Whoever gets in first has power. It's like whichever partner gets to the courthouse first gets to take out the restraining order on the other. A lie goes halfway around the world before truth can get its boots on.
There ain't no justice, eh?
5 comments:
About using personal issues to excuse bad behavior:
1. I have Asperger's myself. And using that as an excuse... Is the self-justification attempt really worth it? Especially since...

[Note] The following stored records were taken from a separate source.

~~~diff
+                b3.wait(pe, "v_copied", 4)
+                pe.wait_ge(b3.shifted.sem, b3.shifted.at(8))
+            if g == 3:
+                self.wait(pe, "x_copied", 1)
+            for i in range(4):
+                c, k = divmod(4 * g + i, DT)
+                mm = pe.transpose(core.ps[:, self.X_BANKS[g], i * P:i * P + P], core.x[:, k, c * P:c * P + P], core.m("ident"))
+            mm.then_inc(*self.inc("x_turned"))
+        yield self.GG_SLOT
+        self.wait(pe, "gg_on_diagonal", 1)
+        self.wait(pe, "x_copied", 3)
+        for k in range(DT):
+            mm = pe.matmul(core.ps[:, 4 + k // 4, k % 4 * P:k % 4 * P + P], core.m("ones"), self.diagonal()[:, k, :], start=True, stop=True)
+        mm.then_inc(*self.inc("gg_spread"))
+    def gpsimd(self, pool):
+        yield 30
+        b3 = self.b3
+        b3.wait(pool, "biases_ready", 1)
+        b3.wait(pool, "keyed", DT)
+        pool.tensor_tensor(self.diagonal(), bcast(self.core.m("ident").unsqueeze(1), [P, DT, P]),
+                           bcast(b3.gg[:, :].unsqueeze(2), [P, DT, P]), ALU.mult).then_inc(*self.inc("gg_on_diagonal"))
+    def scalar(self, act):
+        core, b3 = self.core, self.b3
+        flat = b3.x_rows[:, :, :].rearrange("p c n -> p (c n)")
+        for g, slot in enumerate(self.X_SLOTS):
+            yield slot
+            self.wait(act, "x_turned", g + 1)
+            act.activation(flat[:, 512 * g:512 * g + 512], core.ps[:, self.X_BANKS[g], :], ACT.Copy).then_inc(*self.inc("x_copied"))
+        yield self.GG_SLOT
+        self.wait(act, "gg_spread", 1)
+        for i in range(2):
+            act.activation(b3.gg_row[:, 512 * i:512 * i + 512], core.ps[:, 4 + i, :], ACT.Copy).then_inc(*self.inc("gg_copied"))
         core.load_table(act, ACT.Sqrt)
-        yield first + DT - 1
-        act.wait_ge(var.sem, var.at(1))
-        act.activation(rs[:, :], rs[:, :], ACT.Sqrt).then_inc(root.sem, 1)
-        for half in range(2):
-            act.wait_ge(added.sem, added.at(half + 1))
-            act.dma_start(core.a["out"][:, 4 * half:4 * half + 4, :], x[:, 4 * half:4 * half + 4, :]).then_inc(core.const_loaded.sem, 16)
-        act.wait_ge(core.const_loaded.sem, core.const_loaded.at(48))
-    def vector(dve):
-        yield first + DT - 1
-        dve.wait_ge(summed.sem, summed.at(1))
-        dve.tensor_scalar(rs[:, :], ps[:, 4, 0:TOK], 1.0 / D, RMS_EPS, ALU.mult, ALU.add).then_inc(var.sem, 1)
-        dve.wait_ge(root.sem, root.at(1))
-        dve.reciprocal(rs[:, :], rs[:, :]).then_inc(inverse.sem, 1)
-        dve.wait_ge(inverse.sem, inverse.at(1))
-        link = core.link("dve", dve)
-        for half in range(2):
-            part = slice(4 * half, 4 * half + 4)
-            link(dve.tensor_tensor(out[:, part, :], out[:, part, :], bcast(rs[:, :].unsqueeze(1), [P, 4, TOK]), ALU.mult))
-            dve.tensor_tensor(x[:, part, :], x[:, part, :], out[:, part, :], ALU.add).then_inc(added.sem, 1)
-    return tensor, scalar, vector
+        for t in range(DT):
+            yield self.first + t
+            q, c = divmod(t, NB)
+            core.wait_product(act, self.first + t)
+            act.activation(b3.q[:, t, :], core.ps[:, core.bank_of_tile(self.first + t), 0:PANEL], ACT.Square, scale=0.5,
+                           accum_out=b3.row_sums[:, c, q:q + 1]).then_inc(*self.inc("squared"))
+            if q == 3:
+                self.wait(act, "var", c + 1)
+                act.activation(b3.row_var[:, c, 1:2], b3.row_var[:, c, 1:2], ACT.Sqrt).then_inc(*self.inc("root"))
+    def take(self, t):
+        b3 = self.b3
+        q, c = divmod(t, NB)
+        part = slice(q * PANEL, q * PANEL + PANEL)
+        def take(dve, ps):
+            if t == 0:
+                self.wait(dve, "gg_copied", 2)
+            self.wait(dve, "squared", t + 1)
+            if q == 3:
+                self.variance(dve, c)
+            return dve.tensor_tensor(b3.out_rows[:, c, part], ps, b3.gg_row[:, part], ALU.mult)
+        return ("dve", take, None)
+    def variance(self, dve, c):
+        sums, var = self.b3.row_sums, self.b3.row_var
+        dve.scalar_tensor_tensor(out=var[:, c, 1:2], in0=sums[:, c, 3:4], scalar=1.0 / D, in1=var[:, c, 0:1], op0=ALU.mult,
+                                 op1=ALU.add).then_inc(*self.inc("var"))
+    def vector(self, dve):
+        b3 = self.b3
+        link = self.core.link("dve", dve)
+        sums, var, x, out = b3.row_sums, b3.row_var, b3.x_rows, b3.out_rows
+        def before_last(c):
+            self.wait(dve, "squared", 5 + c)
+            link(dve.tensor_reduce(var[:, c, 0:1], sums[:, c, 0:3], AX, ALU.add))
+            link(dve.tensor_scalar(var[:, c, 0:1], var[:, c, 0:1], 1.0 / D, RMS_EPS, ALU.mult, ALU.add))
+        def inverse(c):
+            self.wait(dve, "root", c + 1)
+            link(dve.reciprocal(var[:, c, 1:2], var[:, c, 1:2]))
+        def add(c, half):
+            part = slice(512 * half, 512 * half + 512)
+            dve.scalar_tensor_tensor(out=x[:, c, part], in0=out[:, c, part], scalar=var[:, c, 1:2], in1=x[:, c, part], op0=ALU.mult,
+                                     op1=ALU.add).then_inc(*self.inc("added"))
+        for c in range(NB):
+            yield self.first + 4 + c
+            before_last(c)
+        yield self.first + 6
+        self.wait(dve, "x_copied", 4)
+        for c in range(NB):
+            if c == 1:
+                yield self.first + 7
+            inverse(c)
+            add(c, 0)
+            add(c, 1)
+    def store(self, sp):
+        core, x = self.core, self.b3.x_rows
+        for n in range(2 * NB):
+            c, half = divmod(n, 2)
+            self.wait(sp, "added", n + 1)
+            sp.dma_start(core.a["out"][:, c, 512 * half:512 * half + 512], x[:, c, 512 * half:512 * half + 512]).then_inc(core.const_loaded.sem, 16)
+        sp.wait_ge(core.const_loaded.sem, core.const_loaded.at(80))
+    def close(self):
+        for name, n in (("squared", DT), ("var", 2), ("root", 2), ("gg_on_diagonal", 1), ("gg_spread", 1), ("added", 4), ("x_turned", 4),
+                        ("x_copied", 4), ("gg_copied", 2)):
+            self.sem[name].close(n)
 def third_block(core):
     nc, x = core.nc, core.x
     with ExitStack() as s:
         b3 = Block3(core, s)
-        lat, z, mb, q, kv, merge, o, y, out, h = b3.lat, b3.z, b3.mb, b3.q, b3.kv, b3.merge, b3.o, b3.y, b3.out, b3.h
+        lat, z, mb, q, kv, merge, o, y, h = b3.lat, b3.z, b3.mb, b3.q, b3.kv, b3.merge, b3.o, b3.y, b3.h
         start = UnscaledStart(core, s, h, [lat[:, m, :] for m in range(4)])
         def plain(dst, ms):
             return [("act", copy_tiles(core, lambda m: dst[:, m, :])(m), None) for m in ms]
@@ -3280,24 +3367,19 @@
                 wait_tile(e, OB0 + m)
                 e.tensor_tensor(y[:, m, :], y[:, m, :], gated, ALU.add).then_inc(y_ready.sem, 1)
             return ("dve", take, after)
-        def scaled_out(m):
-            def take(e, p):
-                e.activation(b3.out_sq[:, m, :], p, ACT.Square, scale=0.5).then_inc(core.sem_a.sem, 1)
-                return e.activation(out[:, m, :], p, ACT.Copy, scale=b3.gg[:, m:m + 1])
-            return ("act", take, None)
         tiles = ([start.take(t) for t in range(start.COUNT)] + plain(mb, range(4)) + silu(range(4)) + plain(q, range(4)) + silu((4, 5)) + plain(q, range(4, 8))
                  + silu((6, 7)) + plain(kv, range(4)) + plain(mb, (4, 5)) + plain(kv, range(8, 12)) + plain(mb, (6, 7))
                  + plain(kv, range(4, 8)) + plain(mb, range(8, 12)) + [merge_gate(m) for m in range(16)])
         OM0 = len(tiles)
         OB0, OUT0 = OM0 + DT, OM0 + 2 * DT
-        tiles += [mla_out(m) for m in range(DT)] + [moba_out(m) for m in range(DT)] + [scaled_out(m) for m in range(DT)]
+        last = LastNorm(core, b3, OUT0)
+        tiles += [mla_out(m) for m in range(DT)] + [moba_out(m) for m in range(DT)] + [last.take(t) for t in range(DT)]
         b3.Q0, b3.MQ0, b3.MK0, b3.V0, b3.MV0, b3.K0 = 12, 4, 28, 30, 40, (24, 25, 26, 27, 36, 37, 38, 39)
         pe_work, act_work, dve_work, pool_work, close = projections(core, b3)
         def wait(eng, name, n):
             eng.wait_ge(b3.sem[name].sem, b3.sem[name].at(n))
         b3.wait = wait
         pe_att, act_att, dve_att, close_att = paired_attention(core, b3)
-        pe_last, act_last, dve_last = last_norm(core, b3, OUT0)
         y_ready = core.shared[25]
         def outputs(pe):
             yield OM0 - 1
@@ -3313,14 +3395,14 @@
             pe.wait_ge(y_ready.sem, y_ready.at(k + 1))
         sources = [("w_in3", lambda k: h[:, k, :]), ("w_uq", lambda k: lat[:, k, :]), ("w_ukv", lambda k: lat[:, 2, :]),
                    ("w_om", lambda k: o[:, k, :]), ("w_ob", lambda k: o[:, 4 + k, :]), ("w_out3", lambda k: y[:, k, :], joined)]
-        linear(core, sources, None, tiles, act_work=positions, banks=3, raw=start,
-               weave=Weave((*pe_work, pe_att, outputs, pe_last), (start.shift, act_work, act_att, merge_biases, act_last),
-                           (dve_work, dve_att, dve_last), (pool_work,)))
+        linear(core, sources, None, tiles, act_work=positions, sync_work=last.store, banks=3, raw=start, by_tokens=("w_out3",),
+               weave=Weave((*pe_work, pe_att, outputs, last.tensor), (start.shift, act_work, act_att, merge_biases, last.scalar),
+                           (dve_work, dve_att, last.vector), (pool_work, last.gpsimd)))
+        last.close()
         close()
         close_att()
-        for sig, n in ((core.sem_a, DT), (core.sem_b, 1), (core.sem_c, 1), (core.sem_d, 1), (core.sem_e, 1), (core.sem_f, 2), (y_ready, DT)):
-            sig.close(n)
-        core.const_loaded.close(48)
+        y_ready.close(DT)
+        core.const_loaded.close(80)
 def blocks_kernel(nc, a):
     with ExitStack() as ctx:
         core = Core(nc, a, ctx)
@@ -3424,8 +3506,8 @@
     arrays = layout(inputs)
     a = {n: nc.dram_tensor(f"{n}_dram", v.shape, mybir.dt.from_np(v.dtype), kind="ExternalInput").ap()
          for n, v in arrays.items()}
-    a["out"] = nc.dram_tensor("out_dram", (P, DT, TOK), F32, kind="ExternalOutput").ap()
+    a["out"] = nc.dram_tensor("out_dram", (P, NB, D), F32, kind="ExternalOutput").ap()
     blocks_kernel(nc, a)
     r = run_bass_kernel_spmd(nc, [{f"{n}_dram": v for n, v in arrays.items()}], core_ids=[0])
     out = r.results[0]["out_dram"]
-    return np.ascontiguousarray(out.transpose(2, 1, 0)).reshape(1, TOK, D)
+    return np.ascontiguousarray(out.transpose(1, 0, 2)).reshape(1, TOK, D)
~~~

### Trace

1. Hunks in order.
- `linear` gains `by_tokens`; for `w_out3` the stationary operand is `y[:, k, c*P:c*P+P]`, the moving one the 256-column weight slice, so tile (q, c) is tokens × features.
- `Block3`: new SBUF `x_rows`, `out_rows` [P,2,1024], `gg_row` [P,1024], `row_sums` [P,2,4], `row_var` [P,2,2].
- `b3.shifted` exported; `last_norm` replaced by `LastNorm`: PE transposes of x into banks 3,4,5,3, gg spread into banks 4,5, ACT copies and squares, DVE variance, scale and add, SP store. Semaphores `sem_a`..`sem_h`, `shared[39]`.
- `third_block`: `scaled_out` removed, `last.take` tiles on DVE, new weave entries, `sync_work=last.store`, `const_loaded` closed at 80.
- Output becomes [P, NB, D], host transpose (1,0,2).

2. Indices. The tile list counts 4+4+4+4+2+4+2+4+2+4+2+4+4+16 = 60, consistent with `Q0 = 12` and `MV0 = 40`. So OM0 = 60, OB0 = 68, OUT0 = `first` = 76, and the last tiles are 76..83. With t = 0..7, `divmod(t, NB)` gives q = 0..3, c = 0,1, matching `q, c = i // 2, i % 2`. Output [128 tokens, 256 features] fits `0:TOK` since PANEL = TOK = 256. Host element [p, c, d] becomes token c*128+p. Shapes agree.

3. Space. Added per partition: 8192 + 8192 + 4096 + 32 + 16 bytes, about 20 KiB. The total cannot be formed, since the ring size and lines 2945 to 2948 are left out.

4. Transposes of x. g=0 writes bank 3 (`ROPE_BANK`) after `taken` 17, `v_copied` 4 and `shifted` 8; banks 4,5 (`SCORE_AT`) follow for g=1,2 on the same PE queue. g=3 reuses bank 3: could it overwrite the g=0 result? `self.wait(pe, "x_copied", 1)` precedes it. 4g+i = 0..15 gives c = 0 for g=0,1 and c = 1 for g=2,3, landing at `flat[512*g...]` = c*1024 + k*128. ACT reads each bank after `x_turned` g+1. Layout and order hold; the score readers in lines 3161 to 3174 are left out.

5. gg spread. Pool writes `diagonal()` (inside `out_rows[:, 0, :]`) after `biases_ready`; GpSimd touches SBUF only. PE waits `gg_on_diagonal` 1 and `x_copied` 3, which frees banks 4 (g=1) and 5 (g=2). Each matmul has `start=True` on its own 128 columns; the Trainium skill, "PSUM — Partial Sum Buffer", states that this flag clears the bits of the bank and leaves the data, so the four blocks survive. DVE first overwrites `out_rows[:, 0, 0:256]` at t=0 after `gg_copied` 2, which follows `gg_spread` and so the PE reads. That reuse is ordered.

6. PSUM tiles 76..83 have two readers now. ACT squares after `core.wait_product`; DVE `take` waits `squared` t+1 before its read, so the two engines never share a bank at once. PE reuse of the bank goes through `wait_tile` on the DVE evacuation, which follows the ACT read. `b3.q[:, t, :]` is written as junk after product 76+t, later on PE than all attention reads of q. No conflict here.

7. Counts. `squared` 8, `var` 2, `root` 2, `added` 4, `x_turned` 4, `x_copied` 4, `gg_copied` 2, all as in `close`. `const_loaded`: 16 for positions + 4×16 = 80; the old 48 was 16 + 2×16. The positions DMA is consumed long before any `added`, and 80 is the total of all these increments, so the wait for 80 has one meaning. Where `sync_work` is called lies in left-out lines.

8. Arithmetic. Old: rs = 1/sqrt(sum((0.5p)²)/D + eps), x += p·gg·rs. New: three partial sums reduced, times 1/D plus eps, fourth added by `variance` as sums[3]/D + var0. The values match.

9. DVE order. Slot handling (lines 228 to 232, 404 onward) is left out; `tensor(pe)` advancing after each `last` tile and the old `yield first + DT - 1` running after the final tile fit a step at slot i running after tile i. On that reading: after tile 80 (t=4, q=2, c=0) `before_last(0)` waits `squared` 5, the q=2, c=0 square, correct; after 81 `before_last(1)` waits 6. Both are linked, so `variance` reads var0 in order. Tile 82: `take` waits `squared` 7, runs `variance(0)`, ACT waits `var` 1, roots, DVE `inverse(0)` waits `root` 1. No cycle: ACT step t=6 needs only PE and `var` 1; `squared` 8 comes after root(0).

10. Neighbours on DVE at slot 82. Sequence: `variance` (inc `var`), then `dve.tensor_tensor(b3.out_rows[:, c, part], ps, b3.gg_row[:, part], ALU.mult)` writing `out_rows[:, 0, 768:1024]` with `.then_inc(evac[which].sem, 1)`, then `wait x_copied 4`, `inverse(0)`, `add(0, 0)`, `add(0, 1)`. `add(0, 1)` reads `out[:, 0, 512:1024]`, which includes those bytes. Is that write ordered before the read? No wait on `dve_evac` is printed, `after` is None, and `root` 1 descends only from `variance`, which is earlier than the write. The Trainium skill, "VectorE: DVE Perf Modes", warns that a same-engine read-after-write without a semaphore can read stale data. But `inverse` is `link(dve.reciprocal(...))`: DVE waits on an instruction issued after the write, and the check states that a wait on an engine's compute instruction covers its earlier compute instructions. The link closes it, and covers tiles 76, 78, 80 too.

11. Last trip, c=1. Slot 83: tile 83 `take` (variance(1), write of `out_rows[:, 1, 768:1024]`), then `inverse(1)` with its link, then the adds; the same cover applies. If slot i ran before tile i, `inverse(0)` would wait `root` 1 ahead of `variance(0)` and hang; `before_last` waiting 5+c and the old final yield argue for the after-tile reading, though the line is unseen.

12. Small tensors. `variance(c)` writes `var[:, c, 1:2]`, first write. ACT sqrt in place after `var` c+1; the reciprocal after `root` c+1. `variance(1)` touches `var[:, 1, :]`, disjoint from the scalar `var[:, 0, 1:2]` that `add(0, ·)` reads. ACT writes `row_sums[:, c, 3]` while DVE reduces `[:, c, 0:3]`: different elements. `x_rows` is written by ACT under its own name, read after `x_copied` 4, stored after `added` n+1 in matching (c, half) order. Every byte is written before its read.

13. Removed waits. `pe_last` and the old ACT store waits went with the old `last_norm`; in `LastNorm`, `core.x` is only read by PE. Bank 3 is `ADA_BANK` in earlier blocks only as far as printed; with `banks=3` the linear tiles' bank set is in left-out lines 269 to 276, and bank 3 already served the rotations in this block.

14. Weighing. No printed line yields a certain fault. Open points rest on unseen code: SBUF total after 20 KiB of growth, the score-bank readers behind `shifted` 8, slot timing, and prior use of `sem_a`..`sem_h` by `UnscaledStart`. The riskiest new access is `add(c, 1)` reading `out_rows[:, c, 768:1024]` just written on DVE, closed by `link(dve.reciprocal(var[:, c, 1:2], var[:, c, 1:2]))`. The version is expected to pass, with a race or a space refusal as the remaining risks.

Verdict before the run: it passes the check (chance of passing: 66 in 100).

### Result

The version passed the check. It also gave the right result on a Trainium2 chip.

2. ...I am reminded of something Chesterton wrote in Orthodoxy: "I have listened to scientific men (and there are still scientific men not opposed to democracy) saying that if we give the poor healthier conditions vice and wrong will disappear. I have listened to them with a horrible attention, with a hideous fascination. For it was like watching a man energetically sawing from the tree the branch he is sitting on. If these happy democrats could prove their case, they would strike democracy dead. If the poor are thus utterly demoralized, it may or may not be practical to raise them. But it is certainly quite practical to disfranchise them. If the man with a bad bedroom cannot give a good vote, then the first and swiftest deduction is that he shall give NO vote. The governing class may not unreasonably say: 'It may take us some time to reform his bedroom. But if he is the brute you say, it will take him very little time to ruin our country. Therefore we will take your hint and not give him the chance.' ... So it is when the ordinary Socialist, with a beaming face, proves that the poor, after their smashing [i.e., "smashing-up"] experiences, cannot be really trustworthy. At any moment the rich may say, 'Very well, then, we won't trust them,' and bang the door in his face."
That is a great quote and a great thought. If you want to write it up as a blog-post and send it to me, I will post it with proper credit. (wymanhome at comcast) You have been a remarkably creative thinker here.
I note that the present moment runs the other way from Chesterton's fear. What I hear people saying is not that the poor/damaged can't be trusted to make decisions, but that only they can be so trusted. Everyone else has been privileged in one way or another that prevents them from being the one with a stake in the issue. Those who suffer most and most directly are the most legitimate speakers on this view; only their view should guide us all.
This is an outgrowth of Rawls' doctrine that differential rules are acceptable only insofar as they are structured to the advantage of the least advantaged, for those interested in the philosophy as well as the psychology. Yet there is a loss in it of the idea that reasoning is done best when it is dispassionate: Kant was big on that, but it seems to have dropped out in favor of endorsing passions.
For the Greeks, of course, 'passion' was something one suffers from; it was a bad thing that happens to you, and in which you are passive (thus 'passion'). Our contemporaries seem to view passion as an active part of themselves, even their truest nature and most authentic expression.
I sometimes think that my passions are my most authentic expression, and it worries me.
I was just wondering whether the people who use their disability as an excuse are really thinking the implications through.